The intensely personal nature of Wood and Stone is also a branching out for Nevins. Several years ago, an abrupt ending to her long-standing, largely untroubled marriage left her shaken, fomenting emotions she had never felt before. “I always thought that I would be with one person forever and when that didn’t happen, it just really turned my head around,” she admits. Her subsequent relationships also incited new awareness and sentiments and these songs, she says, came pouring out as result of those experiences. “Wood and Stone is a personal expression of these emotional discoveries …these relationships over the last several years that I lost and found. And in the process…figuring out who I am…who Tara Nevins is, because as much as I fell, I also gained my personal strength and independence back.”
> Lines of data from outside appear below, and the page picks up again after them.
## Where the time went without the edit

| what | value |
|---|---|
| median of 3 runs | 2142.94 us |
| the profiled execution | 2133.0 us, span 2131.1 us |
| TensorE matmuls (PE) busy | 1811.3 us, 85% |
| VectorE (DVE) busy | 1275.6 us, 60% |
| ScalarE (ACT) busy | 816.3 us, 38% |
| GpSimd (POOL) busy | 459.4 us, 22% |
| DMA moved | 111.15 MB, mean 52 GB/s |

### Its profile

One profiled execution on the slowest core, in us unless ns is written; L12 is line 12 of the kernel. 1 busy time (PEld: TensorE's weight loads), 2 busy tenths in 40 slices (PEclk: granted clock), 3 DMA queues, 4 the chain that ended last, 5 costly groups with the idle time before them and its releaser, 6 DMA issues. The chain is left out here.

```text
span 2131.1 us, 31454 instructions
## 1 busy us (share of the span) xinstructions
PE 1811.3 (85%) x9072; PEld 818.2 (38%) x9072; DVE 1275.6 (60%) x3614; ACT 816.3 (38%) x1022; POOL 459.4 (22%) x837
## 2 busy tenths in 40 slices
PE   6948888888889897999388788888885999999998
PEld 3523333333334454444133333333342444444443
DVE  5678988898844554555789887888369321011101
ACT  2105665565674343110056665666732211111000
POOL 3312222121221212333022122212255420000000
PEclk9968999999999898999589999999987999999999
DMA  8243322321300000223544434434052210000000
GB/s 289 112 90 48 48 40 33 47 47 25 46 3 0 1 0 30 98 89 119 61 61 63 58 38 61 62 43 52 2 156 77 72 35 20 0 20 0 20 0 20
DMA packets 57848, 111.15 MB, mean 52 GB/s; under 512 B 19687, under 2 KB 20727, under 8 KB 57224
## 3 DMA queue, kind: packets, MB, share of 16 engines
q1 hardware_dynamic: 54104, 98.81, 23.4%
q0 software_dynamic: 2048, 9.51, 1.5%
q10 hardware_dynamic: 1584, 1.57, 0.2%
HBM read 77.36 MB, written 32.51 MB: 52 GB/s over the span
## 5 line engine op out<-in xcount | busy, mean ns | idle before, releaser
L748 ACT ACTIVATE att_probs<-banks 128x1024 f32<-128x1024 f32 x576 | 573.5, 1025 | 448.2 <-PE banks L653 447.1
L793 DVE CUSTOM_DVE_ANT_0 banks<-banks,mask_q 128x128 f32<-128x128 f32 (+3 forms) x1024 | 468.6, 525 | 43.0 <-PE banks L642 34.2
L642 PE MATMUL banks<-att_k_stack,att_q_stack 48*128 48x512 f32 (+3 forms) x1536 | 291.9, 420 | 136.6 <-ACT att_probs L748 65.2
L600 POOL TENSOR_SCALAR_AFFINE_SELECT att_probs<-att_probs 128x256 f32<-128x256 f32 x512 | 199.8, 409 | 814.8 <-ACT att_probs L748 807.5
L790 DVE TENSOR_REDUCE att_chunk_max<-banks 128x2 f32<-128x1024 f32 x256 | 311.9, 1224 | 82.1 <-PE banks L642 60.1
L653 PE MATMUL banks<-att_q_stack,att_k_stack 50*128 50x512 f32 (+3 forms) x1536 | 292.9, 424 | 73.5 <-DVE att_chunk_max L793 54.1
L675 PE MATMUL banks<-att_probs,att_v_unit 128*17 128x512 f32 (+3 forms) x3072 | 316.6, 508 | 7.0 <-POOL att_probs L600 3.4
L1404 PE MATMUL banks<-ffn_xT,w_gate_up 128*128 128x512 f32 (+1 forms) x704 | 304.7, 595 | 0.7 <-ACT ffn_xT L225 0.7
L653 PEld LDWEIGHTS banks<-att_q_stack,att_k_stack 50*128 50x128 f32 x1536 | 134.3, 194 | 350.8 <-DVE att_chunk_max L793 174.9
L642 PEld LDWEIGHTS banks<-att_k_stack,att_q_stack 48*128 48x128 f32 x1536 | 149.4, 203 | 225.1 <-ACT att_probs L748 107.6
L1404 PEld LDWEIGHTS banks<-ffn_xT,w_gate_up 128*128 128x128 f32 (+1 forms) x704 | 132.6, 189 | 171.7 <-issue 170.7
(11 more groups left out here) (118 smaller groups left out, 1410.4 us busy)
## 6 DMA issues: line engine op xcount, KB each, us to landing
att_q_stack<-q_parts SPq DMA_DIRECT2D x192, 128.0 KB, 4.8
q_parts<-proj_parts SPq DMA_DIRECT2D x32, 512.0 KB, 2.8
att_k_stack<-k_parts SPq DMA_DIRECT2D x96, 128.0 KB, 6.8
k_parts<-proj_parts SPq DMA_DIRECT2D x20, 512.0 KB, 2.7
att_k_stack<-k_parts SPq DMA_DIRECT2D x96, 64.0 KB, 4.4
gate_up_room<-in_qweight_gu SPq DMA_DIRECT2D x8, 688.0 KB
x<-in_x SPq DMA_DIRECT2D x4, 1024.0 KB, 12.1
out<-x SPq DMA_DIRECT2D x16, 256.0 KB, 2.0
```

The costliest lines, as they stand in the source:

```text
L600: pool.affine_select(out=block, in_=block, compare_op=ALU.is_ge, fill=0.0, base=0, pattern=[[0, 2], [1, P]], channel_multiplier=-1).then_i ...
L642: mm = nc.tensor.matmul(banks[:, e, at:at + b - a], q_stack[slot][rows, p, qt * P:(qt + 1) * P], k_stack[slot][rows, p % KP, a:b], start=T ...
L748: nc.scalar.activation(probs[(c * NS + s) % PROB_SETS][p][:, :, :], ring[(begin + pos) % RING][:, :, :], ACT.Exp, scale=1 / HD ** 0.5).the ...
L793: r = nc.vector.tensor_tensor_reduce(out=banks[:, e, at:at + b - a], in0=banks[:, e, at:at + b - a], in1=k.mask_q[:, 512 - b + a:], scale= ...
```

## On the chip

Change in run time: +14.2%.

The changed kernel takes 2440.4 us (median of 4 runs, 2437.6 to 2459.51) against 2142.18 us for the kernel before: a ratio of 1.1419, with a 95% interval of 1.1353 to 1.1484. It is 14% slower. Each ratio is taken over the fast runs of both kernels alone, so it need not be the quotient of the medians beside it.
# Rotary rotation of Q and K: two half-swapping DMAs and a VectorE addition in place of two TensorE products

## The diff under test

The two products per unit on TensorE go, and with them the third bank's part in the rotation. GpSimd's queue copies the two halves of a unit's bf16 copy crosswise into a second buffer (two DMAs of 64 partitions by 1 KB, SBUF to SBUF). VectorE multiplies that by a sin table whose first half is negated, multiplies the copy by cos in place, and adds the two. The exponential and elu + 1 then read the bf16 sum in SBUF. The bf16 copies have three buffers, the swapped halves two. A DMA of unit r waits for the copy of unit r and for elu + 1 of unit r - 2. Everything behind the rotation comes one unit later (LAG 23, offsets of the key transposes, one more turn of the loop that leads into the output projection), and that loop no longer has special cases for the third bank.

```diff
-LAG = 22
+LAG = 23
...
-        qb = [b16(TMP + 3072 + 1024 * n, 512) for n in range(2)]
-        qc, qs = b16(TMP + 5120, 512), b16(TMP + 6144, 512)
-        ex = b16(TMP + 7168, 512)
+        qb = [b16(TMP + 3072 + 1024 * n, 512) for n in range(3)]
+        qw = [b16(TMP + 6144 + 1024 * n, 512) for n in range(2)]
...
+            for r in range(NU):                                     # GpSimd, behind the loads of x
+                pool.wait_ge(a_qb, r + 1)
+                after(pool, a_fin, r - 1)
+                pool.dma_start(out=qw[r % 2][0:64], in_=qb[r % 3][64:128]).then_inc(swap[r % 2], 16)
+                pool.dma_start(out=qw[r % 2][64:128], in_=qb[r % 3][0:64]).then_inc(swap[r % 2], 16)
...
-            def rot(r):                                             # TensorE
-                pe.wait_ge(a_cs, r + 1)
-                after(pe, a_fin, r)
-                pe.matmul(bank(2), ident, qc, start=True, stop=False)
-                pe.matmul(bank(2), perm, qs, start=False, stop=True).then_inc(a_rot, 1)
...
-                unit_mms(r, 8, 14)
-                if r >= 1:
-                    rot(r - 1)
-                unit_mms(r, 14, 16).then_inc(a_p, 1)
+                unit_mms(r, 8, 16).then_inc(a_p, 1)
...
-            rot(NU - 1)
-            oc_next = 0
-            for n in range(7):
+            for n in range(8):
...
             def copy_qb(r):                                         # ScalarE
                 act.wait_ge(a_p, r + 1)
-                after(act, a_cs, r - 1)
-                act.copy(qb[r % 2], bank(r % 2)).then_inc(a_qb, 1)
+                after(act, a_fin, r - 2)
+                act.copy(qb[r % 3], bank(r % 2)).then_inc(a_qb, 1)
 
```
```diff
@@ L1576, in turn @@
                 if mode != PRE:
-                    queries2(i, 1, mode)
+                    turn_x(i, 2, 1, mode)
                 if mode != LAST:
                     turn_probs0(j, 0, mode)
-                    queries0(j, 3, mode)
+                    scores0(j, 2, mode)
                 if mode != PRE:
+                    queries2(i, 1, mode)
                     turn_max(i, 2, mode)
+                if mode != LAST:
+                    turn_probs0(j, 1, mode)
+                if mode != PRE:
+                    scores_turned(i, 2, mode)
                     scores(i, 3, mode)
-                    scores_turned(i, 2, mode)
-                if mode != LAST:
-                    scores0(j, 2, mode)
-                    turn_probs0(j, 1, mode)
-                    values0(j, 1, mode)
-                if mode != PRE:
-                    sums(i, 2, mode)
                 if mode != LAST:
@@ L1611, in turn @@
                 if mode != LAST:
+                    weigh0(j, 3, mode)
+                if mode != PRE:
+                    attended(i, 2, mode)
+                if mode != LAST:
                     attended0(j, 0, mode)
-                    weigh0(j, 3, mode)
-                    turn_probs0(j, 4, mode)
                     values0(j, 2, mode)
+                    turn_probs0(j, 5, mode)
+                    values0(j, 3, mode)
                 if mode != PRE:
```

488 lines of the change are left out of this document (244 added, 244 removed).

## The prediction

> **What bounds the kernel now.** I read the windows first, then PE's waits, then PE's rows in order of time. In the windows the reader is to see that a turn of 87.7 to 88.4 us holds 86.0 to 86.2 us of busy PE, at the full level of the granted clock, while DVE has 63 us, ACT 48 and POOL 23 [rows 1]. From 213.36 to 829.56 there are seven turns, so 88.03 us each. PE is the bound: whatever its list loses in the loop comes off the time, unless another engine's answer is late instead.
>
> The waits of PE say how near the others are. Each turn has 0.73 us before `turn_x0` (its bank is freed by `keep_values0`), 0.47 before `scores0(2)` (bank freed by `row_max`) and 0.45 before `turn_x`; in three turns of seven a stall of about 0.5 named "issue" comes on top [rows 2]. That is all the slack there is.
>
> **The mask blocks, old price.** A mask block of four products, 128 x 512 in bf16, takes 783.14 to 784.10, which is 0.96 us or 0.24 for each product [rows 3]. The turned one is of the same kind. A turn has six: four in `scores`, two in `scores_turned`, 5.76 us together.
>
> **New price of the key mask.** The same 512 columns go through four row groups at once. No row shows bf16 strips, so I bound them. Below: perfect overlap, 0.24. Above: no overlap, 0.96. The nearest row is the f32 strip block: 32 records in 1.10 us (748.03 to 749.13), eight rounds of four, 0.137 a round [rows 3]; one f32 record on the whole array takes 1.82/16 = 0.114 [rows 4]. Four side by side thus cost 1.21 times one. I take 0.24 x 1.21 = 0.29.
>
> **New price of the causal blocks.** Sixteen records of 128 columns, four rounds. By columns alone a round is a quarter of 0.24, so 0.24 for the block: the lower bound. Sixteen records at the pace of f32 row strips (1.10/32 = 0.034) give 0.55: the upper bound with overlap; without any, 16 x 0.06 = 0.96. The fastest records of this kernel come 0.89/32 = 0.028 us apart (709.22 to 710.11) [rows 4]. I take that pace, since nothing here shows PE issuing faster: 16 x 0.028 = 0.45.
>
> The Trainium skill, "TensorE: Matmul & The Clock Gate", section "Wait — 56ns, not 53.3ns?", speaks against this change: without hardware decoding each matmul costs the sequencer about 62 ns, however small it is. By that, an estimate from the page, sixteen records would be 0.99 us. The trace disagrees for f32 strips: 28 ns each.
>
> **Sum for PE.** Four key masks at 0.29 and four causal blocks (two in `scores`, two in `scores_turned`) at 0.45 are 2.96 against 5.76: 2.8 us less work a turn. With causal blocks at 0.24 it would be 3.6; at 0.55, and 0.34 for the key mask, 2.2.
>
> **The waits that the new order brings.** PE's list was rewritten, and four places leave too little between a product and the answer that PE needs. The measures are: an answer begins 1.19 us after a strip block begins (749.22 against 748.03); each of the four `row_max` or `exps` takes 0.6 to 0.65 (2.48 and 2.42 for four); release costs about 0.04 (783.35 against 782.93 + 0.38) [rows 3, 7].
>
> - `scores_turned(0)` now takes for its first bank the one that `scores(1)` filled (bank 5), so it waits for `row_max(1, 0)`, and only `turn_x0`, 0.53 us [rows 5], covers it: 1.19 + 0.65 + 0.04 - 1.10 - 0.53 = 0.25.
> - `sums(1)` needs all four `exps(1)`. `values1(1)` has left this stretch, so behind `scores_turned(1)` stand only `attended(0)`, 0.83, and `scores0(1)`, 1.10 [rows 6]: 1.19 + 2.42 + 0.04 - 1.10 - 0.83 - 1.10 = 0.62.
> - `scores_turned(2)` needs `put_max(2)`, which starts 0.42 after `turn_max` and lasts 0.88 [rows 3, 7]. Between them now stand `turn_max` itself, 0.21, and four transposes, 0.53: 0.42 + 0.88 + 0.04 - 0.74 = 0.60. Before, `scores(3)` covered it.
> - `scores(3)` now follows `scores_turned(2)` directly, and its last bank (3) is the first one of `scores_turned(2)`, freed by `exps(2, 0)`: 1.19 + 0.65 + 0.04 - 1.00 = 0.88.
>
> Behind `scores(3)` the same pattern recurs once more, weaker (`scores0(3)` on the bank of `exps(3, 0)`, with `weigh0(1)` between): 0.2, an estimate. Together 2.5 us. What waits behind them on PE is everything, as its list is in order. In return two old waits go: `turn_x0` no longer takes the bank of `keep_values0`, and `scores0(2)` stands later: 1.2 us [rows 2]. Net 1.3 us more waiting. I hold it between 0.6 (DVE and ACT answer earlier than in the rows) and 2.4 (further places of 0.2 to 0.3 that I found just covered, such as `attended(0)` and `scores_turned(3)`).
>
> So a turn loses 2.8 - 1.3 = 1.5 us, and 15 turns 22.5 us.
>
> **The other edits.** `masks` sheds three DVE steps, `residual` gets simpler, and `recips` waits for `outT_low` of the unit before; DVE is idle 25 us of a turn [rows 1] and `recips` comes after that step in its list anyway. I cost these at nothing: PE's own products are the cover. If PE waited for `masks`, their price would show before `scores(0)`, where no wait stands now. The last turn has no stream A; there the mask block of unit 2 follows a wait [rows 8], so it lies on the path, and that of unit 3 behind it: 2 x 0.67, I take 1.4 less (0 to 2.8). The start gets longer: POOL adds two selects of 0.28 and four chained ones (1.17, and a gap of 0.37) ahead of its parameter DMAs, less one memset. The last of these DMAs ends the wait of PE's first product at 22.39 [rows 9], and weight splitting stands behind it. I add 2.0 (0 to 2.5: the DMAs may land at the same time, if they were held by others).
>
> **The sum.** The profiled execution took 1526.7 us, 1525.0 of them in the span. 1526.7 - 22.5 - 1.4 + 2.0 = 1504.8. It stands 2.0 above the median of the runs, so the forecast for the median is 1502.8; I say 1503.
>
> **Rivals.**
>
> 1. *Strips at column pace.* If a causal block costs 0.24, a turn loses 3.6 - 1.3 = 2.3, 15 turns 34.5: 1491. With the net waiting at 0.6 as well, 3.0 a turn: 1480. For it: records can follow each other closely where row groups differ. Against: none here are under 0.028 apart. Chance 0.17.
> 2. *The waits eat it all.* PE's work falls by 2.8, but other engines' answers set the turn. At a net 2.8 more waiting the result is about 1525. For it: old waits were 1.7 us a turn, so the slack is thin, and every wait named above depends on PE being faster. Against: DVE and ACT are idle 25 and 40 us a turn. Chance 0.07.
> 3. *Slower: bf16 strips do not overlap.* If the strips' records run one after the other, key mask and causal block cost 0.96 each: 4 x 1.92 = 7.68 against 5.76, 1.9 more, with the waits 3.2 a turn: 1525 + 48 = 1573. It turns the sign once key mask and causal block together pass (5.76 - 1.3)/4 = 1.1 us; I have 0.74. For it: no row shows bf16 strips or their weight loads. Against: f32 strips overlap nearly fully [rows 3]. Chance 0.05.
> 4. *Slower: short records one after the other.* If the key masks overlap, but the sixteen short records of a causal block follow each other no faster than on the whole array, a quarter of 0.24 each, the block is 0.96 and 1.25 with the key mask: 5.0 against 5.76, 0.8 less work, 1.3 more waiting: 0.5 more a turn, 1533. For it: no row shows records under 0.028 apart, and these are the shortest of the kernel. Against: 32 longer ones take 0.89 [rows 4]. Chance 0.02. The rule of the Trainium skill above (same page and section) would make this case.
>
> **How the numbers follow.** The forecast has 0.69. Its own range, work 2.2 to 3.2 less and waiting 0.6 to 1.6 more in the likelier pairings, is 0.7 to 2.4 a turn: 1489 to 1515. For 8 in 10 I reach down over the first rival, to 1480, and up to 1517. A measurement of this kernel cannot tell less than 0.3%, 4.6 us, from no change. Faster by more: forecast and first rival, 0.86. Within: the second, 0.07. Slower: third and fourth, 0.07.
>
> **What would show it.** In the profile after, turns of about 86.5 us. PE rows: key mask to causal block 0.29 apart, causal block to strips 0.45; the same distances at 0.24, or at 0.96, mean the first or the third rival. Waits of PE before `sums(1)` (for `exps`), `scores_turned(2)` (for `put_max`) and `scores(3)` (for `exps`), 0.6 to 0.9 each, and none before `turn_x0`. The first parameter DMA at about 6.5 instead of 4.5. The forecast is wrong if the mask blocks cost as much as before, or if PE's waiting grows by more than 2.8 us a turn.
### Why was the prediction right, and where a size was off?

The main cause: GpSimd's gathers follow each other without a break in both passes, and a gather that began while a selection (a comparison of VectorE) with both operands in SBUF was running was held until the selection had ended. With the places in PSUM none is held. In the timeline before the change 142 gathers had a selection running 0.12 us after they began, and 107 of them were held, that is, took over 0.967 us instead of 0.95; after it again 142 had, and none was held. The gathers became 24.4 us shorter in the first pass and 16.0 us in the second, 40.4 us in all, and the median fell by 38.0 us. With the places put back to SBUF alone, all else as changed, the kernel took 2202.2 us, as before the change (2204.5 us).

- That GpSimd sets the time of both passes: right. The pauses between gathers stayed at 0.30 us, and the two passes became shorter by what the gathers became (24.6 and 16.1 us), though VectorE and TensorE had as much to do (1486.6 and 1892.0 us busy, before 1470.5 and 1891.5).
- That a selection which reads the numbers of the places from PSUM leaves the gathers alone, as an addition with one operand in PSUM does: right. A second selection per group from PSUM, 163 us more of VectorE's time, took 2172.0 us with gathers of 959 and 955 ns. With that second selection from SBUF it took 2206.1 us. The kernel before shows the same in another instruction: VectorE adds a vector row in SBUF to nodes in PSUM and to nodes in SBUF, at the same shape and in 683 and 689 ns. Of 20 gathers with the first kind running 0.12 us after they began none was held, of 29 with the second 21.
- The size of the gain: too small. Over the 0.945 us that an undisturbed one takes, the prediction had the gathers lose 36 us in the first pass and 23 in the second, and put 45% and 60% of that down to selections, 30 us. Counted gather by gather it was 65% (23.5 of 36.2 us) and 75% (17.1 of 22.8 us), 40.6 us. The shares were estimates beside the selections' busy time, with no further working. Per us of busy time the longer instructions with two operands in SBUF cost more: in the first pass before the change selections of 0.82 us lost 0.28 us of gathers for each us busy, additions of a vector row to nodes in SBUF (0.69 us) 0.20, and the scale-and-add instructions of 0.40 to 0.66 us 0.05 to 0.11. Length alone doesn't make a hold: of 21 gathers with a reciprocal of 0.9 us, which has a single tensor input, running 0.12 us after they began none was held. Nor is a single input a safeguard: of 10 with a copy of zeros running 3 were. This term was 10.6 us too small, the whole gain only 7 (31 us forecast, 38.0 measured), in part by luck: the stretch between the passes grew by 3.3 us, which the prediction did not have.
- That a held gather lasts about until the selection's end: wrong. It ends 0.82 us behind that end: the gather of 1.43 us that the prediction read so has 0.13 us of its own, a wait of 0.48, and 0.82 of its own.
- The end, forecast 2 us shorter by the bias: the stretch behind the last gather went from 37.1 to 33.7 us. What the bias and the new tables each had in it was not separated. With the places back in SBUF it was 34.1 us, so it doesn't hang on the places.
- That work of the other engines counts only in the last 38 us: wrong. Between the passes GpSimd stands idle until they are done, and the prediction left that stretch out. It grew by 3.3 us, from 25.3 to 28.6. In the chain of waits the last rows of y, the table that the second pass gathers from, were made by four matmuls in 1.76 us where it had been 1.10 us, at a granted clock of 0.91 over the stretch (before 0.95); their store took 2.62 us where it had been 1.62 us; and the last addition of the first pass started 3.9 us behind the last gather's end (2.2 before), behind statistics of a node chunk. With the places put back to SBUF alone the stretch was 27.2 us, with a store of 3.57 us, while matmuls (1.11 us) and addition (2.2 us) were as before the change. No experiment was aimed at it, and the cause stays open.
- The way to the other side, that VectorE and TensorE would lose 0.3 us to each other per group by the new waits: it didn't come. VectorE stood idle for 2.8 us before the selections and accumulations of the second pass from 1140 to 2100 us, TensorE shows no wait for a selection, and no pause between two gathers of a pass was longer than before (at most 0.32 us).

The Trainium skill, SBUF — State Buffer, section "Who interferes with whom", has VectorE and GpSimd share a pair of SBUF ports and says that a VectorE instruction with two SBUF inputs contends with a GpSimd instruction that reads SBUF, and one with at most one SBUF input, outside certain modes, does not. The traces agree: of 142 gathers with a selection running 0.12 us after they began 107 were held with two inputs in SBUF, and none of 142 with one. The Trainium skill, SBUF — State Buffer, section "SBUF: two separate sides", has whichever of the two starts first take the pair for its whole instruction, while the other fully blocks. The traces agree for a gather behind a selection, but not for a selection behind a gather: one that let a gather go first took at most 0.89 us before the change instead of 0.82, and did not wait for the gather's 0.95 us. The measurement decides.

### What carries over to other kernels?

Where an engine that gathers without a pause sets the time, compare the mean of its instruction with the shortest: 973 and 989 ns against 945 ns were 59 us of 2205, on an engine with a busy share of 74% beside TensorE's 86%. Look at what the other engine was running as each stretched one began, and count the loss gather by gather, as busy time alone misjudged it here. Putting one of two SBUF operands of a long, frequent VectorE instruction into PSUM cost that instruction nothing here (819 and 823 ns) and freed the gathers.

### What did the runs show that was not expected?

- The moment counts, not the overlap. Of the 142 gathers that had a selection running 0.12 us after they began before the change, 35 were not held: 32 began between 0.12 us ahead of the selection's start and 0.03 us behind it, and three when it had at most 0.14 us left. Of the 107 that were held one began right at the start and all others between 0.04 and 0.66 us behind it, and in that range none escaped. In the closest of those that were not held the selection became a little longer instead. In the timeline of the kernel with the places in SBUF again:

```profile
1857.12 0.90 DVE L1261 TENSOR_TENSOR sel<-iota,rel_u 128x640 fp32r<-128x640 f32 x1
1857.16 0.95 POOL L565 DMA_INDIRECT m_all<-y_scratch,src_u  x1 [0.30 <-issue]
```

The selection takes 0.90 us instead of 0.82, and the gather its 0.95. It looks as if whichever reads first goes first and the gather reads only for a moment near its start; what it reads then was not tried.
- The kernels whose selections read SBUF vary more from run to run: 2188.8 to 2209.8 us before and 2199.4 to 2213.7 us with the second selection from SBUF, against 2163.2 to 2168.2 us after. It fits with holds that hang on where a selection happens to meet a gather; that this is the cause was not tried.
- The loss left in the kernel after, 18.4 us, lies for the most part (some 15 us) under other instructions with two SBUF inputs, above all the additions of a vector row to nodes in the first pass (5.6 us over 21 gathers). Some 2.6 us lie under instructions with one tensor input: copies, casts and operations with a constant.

While the album has a traditional music undertone, with threads of old-time fiddle, Cajun and Zydeco influence, Wood and Stone is also laced with a bit of country, a dash of gospel and pinch of pop. “It’s scary to like your own record,” Nevins says laughing, “but I’m kind of proud of it. I was worried because it’s a female writing and singing all these relationship songs—I didn’t want it to come across like I had just created a musical ‘chick flick’ …but the men who have heard it so far seem to like it. I made a disc for this family friend in Tennessee. He liked it, particularly ‘Tennessee River’ and said he identified with the guy in ‘You’re Still Driving That Truck.’ When he said ‘Well, I can take the Van Halen CD out of my computer now… ‘cause this one’s gonna stay in there for a while’ I felt really good, you know?—it made me smile.”
Straight-forward, natural and plaintive, Wood and Stone is a Tour de Tara, showcasing her considerable talents and offering what Larry Campbell calls her “worldly awareness combined with a fragile innocence” through word and song on thirteen distinctive, heart-felt tracks.